KUR Mikro BRI ditujukan bagi pelaku usaha yang membutuhkan pembiayaan dengan nominal relatif kecil. Plafon pinjaman KUR Mikro berada di atas Rp10 juta hingga maksimal Rp100 juta. Skema ini dikenal memiliki persyaratan yang lebih sederhana, sehingga cocok bagi UMKM pemula maupun usaha yang masih dalam tahap berkembang.

Sementara itu, KUR Kecil diperuntukkan bagi pelaku usaha yang memerlukan modal lebih besar. Plafon pembiayaan KUR Kecil berkisar di atas Rp100 juta hingga maksimal Rp500 juta. 

Skema ini umumnya ditujukan bagi usaha yang telah memiliki skala lebih mapan dan membutuhkan tambahan modal untuk ekspansi atau penguatan operasional.

Cara Pengajuan KUR BRI 2026 Secara Offline

Pengajuan KUR BRI 2026 dapat dilakukan secara langsung atau offline dengan mendatangi kantor BRI Unit atau cabang terdekat. Proses ini masih menjadi pilihan bagi sebagian pelaku UMKM yang ingin mendapatkan pendampingan langsung dari petugas bank.

Langkah-langkah pengajuan KUR BRI 2026 secara offline adalah sebagai berikut:

Datang ke kantor BRI Unit atau cabang terdekat.

Membawa seluruh dokumen persyaratan yang dibutuhkan.

Mengikuti proses verifikasi data dan survei usaha oleh petugas BRI.

Menunggu keputusan persetujuan pinjaman sesuai hasil analisis bank.

Cara Pengajuan KUR BRI 2026 Secara Online

Selain pengajuan langsung, BRI juga menyediakan layanan pengajuan KUR BRI 2026 secara online.

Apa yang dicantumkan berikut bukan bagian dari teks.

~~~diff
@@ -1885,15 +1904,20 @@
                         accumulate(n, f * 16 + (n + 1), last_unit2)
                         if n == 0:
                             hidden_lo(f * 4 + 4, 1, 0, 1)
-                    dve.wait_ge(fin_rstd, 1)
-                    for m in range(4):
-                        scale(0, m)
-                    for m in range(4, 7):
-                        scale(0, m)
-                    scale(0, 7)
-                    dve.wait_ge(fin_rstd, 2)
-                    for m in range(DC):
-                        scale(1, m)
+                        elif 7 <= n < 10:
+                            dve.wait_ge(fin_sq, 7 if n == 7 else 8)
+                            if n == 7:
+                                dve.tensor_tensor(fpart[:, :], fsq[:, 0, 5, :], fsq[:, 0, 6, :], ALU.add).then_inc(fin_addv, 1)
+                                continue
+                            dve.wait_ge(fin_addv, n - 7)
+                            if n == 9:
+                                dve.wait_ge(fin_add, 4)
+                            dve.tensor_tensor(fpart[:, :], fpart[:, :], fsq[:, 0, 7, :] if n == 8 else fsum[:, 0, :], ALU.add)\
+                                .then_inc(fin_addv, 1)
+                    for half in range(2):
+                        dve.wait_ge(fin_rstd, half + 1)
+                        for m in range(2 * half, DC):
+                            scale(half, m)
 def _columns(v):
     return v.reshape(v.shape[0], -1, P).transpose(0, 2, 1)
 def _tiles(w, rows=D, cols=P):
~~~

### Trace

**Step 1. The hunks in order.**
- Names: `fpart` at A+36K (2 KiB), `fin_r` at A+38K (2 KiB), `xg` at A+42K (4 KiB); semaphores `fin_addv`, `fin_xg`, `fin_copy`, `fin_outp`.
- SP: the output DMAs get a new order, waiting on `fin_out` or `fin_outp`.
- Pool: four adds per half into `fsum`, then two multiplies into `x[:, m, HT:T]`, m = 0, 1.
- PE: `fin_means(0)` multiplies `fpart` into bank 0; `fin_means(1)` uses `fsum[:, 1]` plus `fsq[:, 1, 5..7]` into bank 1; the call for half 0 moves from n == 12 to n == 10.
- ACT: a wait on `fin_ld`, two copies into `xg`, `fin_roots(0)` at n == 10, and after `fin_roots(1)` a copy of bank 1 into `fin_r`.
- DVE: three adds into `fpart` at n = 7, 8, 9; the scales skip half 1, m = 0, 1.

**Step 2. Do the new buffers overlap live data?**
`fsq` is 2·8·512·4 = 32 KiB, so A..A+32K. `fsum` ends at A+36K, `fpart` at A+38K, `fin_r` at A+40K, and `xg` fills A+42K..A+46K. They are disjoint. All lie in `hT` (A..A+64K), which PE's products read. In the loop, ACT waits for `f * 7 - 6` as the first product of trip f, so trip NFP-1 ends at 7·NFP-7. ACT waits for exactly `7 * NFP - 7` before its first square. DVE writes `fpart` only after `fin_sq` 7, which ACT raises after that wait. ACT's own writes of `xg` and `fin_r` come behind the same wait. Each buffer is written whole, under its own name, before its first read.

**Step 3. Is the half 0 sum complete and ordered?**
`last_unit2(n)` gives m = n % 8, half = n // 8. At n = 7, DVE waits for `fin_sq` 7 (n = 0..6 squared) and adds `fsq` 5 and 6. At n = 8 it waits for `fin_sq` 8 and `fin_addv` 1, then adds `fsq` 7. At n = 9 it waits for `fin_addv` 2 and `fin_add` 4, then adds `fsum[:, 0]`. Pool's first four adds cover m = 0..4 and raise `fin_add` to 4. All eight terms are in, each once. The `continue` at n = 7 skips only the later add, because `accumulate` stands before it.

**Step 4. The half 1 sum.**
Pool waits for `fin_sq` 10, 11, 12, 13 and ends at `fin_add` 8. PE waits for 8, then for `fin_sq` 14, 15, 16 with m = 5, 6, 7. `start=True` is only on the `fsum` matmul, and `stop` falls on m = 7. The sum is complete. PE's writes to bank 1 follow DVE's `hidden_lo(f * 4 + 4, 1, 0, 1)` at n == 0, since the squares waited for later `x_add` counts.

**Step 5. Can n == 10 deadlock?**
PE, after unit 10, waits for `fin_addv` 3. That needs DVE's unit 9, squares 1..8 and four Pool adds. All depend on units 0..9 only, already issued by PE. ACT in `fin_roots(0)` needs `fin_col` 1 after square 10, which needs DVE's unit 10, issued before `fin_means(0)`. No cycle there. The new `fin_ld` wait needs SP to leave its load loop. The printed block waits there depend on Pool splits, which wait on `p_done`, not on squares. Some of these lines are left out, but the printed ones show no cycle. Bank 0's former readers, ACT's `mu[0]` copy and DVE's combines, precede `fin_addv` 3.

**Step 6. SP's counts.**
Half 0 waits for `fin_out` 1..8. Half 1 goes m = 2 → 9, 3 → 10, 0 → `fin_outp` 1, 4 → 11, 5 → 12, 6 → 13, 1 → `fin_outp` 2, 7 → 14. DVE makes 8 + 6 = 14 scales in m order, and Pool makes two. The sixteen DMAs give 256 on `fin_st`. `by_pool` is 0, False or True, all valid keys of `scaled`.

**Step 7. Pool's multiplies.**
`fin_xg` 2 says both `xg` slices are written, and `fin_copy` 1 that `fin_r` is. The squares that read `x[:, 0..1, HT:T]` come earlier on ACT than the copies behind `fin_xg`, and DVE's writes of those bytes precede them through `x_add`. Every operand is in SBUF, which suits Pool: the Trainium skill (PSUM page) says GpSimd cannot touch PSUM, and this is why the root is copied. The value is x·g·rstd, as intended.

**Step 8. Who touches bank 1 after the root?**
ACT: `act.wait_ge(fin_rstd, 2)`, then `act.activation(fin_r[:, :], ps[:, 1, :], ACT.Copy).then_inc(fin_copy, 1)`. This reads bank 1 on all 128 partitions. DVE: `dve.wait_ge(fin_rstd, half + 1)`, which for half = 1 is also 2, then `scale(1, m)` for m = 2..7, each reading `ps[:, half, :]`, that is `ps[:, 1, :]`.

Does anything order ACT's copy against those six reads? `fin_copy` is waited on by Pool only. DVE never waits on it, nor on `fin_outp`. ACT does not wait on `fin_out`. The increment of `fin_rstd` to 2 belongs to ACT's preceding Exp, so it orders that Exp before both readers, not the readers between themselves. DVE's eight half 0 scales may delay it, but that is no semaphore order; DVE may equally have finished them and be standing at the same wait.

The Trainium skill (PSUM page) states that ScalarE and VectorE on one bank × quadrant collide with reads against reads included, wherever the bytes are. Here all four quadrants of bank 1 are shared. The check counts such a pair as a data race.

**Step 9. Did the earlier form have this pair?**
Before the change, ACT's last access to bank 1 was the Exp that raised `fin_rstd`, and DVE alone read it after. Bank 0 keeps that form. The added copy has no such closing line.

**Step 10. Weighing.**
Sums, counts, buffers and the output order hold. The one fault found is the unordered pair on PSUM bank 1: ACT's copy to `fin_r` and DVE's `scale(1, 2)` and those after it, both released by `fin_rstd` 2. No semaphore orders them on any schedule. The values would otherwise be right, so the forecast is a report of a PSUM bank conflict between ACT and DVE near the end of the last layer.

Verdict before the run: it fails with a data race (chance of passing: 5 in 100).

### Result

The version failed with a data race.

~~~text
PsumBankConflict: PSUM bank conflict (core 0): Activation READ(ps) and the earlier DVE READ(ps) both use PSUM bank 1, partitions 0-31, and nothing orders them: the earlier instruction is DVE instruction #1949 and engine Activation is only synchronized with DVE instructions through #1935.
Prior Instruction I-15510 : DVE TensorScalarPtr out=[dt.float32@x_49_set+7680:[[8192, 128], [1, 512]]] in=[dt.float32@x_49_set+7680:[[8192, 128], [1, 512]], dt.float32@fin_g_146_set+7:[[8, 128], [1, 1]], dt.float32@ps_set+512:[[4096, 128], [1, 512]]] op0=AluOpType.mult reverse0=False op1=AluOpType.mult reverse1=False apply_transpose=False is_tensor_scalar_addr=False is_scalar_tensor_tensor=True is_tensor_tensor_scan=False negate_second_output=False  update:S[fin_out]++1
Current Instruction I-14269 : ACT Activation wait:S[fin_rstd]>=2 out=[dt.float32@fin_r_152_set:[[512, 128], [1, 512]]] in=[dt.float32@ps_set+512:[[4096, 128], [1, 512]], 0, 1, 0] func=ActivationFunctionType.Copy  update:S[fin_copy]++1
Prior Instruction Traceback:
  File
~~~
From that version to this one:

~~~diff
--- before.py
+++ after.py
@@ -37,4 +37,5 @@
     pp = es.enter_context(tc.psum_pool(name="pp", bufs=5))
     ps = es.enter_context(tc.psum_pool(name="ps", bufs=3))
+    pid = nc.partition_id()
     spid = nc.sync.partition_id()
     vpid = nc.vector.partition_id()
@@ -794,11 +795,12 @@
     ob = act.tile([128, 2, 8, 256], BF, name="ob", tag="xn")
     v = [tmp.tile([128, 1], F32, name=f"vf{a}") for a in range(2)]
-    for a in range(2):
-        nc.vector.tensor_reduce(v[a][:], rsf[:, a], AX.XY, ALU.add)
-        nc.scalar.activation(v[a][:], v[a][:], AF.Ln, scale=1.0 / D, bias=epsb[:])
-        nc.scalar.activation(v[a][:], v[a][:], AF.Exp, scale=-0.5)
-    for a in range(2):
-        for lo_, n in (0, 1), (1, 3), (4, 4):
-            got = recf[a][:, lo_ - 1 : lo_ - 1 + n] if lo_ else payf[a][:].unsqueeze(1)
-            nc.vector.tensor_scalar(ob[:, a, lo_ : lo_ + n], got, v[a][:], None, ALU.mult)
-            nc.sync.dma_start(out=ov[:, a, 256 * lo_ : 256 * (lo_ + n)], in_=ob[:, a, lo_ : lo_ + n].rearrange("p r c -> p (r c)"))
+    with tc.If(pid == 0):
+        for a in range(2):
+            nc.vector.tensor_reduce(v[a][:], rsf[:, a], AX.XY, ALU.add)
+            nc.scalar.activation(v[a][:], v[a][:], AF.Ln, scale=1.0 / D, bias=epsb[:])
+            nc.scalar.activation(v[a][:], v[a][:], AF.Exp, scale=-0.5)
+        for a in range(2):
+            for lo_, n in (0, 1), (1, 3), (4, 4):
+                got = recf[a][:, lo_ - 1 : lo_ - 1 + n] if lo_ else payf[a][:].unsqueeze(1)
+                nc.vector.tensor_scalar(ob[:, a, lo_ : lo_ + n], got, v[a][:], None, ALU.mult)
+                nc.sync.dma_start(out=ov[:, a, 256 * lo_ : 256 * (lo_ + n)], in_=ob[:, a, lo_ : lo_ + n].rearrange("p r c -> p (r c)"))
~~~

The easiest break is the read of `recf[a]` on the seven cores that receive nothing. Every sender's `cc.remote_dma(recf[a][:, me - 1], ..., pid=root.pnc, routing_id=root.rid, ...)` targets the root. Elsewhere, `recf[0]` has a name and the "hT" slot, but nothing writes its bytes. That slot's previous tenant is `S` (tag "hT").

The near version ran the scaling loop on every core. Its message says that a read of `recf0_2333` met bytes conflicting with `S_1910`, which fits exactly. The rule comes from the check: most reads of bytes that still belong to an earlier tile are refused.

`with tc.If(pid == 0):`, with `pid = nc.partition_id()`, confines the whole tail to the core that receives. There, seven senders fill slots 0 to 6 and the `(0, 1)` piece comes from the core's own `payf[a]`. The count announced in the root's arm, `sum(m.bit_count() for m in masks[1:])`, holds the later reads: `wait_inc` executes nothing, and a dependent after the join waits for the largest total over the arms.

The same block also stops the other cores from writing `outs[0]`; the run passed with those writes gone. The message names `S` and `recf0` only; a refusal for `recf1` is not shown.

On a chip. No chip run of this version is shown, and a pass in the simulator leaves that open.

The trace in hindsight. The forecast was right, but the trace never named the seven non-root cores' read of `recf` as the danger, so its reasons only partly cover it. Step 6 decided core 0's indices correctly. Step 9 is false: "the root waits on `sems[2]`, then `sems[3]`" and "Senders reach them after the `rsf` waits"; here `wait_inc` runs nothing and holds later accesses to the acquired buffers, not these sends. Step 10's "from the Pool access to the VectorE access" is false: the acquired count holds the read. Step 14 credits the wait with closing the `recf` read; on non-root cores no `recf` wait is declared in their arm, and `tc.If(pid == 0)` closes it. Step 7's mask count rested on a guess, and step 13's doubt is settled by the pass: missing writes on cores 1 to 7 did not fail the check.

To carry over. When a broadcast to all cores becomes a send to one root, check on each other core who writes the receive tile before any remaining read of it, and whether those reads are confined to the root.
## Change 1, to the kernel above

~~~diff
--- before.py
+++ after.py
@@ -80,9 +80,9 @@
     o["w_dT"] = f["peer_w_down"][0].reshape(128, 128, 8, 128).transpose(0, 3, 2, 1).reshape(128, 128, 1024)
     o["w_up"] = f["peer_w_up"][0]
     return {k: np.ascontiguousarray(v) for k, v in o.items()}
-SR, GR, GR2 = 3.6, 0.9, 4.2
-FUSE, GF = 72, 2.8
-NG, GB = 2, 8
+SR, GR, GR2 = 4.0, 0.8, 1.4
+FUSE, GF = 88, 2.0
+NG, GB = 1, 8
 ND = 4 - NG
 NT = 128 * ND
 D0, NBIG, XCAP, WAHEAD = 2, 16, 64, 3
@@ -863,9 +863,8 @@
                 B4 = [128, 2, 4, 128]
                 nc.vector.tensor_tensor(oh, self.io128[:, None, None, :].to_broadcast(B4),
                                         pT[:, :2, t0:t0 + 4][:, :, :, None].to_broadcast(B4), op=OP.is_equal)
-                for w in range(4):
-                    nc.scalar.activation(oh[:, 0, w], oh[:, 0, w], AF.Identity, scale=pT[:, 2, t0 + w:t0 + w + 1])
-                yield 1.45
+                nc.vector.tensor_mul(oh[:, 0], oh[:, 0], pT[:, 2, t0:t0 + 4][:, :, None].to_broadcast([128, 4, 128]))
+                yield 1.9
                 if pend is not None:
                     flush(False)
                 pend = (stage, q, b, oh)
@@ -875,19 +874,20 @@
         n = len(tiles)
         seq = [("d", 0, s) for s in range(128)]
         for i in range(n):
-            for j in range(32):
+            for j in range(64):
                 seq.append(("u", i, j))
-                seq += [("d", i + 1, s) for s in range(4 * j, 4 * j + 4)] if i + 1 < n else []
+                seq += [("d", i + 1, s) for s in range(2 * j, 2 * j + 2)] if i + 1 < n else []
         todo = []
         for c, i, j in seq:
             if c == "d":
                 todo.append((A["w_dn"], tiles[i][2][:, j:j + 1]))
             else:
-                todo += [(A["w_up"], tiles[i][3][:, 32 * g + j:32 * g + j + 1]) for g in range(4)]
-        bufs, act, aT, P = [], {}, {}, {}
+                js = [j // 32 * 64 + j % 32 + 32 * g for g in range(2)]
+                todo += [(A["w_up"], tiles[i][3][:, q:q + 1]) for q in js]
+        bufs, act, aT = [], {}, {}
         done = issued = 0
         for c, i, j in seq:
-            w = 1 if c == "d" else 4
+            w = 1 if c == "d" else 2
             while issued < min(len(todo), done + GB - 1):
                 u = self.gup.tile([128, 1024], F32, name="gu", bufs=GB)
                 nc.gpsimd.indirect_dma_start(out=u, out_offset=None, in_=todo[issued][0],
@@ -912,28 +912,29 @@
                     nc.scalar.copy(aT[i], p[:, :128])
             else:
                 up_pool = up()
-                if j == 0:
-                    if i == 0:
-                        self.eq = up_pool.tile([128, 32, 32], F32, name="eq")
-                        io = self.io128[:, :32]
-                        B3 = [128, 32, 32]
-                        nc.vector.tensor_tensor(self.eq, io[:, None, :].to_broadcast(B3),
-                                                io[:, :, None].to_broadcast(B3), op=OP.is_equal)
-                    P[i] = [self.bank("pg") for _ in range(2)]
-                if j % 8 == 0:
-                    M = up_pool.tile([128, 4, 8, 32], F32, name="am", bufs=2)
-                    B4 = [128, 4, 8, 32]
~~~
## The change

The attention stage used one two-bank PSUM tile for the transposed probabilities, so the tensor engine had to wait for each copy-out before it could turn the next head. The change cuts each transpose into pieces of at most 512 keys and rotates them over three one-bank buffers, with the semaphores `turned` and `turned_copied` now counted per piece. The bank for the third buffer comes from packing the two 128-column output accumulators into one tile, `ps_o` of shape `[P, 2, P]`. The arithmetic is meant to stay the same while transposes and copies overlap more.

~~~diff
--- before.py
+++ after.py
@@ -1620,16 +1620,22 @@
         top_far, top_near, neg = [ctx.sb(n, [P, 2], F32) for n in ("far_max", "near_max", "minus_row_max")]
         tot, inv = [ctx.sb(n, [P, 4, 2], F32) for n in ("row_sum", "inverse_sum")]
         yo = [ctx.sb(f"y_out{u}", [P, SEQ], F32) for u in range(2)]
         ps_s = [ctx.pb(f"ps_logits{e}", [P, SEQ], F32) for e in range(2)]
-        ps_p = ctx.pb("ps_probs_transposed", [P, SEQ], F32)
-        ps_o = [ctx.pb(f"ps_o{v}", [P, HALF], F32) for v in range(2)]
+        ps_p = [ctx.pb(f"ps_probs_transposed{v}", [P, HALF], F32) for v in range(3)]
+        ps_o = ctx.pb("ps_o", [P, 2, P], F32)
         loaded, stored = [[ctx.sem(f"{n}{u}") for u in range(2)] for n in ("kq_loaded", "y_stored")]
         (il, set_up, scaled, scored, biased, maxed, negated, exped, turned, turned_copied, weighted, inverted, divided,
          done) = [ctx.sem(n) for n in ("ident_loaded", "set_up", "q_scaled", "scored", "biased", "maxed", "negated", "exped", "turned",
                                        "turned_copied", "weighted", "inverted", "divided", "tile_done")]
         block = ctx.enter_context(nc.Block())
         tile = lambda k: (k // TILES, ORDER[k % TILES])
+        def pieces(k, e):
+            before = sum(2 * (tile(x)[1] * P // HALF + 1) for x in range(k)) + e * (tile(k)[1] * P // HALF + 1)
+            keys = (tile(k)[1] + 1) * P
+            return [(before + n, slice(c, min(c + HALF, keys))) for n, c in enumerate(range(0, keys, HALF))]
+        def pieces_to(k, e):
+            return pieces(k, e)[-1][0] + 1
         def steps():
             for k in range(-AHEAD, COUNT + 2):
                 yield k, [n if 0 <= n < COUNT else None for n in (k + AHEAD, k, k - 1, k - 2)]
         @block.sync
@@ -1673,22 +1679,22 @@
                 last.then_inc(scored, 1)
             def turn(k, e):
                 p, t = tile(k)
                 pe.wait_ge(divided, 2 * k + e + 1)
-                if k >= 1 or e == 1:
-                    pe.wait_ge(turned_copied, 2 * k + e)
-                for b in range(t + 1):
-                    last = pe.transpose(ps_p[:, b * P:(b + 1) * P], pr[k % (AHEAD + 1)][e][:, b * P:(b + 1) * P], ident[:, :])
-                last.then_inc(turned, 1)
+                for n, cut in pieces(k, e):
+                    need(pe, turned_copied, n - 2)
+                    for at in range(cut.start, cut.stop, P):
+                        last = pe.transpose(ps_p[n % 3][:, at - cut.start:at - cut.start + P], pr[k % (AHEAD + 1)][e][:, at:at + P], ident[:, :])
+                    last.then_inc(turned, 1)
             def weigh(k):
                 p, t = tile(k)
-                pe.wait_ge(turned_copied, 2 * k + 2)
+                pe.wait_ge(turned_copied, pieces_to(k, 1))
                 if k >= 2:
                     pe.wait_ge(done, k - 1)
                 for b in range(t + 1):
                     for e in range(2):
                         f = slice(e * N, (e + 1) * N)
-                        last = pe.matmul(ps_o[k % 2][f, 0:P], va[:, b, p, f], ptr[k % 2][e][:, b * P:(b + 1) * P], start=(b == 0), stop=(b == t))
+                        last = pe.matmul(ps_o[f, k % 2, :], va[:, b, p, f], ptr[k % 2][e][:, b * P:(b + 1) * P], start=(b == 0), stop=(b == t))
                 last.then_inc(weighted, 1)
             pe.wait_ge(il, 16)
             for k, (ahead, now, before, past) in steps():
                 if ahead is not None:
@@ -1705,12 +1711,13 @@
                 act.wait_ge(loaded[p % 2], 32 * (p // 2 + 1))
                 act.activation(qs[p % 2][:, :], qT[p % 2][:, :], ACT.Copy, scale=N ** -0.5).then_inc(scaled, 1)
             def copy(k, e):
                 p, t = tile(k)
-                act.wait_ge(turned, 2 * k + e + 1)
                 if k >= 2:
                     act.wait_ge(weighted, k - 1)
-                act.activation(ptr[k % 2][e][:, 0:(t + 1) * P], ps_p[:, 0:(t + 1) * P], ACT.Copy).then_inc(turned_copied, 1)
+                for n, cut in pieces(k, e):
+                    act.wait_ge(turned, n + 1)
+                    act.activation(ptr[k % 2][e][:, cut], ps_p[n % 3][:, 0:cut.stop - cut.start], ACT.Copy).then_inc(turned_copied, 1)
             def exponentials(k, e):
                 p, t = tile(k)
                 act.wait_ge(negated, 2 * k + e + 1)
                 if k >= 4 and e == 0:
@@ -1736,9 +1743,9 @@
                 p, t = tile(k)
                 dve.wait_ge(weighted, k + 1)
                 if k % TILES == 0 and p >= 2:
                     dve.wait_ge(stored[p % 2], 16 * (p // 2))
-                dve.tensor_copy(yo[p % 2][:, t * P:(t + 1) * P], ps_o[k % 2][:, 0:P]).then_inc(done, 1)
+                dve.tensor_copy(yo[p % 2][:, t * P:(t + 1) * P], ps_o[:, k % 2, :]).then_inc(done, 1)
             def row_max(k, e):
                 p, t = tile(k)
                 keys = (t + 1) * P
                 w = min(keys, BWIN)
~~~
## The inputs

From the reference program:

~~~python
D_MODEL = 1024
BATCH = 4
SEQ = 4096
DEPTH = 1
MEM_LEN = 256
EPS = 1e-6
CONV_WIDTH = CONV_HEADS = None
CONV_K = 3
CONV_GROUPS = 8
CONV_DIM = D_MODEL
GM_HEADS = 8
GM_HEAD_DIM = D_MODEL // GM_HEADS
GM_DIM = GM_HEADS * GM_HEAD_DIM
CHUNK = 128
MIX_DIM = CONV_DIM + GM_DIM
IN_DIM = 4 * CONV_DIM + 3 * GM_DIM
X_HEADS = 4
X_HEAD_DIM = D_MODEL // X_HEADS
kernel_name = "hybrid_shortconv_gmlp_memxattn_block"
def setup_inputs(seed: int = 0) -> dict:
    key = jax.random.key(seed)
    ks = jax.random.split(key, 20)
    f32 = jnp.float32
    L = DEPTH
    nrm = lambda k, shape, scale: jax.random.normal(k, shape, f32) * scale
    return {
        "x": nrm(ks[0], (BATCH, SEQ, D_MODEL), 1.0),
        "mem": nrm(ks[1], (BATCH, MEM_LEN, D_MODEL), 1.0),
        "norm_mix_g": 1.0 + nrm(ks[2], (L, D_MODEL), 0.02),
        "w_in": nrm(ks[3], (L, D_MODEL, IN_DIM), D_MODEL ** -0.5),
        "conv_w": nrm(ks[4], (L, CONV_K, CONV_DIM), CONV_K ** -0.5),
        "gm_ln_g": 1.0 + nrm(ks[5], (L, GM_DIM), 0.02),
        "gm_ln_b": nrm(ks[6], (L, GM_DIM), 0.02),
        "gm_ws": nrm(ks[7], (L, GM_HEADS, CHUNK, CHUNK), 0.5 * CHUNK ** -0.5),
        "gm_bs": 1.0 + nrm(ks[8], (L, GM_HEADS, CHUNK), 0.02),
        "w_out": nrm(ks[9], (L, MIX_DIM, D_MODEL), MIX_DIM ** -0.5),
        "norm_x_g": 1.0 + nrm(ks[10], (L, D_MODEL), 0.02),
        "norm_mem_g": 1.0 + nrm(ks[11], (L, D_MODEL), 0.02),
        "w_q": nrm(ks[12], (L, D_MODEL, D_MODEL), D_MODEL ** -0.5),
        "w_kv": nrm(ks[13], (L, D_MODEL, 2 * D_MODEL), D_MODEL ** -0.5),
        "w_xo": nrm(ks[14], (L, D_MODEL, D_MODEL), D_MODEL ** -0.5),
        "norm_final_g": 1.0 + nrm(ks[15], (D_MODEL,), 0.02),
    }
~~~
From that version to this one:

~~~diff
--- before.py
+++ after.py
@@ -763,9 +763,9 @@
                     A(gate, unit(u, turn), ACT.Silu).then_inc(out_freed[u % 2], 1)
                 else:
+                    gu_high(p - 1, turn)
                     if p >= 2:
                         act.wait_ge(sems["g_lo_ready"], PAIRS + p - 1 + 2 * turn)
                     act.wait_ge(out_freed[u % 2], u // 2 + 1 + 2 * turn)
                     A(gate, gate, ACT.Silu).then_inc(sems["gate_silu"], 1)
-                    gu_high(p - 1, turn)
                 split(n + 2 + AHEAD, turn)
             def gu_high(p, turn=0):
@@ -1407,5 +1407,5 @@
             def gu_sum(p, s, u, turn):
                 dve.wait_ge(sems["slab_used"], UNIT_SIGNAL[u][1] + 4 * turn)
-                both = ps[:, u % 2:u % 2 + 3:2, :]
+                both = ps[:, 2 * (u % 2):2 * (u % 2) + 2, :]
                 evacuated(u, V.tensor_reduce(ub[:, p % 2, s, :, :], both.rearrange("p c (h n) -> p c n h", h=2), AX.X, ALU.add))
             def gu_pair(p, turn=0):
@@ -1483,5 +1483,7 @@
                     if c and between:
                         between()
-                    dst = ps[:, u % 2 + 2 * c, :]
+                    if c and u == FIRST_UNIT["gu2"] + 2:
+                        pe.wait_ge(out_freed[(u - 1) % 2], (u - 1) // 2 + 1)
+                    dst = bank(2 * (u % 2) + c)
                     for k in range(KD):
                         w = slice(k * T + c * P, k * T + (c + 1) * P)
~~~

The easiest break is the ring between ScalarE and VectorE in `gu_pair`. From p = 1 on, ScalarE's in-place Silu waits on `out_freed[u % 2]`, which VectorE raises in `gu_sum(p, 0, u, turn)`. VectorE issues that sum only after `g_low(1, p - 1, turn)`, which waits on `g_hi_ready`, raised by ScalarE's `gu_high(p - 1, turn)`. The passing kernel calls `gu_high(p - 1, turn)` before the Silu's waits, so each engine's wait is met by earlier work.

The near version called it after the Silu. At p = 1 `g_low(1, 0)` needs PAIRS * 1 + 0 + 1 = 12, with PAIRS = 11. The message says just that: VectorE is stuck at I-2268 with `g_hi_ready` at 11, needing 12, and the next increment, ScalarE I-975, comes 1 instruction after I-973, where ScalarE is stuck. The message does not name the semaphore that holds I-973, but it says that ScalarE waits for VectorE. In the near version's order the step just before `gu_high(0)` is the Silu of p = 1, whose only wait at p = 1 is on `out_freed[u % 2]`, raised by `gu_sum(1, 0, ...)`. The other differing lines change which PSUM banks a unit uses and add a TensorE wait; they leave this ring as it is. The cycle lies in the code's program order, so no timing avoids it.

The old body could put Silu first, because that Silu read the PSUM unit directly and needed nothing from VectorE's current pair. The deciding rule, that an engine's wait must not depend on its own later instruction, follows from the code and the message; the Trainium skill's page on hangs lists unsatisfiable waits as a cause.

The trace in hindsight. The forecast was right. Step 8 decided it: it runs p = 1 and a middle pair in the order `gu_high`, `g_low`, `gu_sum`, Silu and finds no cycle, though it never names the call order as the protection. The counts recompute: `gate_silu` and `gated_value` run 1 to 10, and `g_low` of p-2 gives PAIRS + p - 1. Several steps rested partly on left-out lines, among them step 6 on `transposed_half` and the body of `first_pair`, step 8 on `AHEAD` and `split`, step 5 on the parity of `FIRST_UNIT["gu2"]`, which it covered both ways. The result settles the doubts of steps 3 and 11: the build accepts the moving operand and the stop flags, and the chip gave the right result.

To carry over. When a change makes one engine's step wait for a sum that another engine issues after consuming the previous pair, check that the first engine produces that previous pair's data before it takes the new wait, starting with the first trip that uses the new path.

Metode ini dinilai lebih praktis dan efisien, terutama bagi pelaku usaha yang memiliki keterbatasan waktu.

Adapun tahapan pengajuan KUR BRI 2026 secara online adalah sebagai berikut:

Mengakses situs atau aplikasi BRImo.

Memilih menu “Ajukan Pinjaman”.

Login atau melakukan pendaftaran akun terlebih dahulu.

Mengisi data diri dan data usaha secara lengkap.

Mengunggah dokumen pendukung seperti KTP, SKU atau NIB, pas foto, dan foto usaha.

Menentukan nominal pinjaman serta tenor, lalu mengecek simulasi angsuran.

Mengirim pengajuan dan menunggu proses survei usaha.

Datang ke kantor BRI untuk tahapan lanjutan dan penandatanganan dokumen.

Syarat Pengajuan KUR BRI 2026

Sebelum mengajukan pinjaman, calon debitur perlu memastikan telah memenuhi syarat umum pengajuan KUR BRI 2026. Berikut ketentuan yang berlaku:

Warga Negara Indonesia (WNI), minimal berusia 17 tahun atau sudah menikah.

Memiliki usaha produktif yang telah berjalan minimal enam bulan.

Tidak sedang menerima kredit produktif dari bank lain.

Memiliki e-KTP dan Kartu Keluarga.

Memiliki surat izin usaha, seperti NIB, IUMK, atau SKU.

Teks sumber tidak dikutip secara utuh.